La rencontre à domicile est conçue comme un accompagnement vers la bibliothèque. Il s’agit de susciter le désir de la fréquenter sans toutefois que soit remiseen cause l’autonomie des usagers. Ceux-ci doivent pouvoir utiliser la bibliothèque normalement, sans ressentir le besoin d’une médiation particulière à l’issue de l’opération.
La rencontre à domicile fait l’objet d’une évaluation chiffrée concernant essentiellement les usages. Sont notés le nombre de personnes effectivement rencontrées et les caractéristiques de ceux qui acceptent le prêt. Les statistiques prennent également en considération le nombre de personnes s’inscrivant suite à cette opération. Le type d’usage (cumulatif, exclusif) n’est en revanche pas utilisé, ces personnes ne fréquentant pas la bibliothèque.
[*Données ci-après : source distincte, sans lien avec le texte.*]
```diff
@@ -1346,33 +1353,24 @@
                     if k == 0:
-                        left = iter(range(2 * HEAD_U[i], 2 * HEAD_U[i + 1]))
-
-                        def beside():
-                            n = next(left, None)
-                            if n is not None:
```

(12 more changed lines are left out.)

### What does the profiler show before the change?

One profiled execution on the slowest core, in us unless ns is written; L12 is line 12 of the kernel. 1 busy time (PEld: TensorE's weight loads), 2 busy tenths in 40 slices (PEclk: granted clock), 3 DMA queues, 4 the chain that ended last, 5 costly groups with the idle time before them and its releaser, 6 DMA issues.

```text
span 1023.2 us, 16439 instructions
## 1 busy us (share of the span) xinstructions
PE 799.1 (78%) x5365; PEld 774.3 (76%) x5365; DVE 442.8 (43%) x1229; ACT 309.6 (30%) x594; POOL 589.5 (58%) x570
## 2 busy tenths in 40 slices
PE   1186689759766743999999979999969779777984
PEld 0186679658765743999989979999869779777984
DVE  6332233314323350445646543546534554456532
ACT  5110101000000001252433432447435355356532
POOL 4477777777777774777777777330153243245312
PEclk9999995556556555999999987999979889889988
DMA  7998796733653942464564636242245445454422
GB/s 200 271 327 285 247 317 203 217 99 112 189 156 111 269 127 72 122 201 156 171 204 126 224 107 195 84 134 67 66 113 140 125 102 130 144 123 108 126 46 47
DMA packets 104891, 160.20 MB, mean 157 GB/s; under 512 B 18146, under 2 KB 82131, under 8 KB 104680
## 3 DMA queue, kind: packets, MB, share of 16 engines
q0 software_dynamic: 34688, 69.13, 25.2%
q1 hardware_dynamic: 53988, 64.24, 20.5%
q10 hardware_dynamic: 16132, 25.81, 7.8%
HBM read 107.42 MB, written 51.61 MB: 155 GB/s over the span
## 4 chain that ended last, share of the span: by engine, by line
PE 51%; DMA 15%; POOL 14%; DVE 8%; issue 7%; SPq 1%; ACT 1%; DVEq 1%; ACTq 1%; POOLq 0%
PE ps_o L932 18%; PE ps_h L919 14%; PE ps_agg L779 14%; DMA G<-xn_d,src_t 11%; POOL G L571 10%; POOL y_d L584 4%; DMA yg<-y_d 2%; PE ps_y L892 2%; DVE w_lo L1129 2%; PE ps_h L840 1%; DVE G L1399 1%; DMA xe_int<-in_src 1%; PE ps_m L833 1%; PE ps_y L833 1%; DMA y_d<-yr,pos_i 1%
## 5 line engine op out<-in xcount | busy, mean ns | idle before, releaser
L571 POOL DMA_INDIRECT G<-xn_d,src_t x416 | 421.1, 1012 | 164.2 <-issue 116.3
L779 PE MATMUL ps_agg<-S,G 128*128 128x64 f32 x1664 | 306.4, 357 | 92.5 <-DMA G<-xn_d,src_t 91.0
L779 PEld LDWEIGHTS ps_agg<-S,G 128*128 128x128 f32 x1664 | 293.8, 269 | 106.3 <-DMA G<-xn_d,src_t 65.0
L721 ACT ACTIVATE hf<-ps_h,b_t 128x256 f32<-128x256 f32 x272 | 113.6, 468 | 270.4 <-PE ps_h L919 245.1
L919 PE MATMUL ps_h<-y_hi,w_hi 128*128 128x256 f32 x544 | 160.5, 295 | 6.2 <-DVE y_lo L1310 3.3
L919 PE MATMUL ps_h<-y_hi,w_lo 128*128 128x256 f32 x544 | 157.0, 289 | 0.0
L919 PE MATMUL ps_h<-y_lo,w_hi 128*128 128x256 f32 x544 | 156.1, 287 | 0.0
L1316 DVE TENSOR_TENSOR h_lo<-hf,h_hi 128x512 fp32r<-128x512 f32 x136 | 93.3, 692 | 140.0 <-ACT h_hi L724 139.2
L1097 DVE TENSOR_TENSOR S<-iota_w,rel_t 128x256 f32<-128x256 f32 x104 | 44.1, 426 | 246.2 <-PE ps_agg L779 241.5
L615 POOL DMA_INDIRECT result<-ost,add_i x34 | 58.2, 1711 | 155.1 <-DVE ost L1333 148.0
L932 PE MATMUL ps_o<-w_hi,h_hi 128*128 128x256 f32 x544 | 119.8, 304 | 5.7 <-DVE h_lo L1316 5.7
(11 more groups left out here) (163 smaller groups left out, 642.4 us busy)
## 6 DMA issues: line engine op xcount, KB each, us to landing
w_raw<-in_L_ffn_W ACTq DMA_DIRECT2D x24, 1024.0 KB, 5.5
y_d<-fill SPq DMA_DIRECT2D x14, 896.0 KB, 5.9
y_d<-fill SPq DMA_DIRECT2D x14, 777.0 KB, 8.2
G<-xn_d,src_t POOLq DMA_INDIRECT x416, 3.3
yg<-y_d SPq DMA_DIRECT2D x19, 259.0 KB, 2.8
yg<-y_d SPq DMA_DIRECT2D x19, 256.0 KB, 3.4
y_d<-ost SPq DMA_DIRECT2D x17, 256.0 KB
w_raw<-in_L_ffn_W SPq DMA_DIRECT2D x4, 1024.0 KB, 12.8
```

Si l’on évalue ce service au regard du nombre de personnes acceptant la rencontre puis choisissant de s’inscrire à la bibliothèque, ses retombées paraissent réduite.

A Saint-Herblain, 15% des foyers rencontrés acceptent le prêt et 6% procèdent à une inscription suite à la rencontre. De fait, les retombées les plus intéressantes de ce service sont indirectes et concernent les relations entre usagers et bibliothécaires. (…)

La rencontre à domicile offre une connaissance plus précise des publics, de leurs usages, de leurs attentes, de leurs appréhensions et de leur perception de la bibliothèque. Ce service est également extrêmement intéressant en ce qu’il permet une véritable évolution des relations entre bibliothèque et usagers.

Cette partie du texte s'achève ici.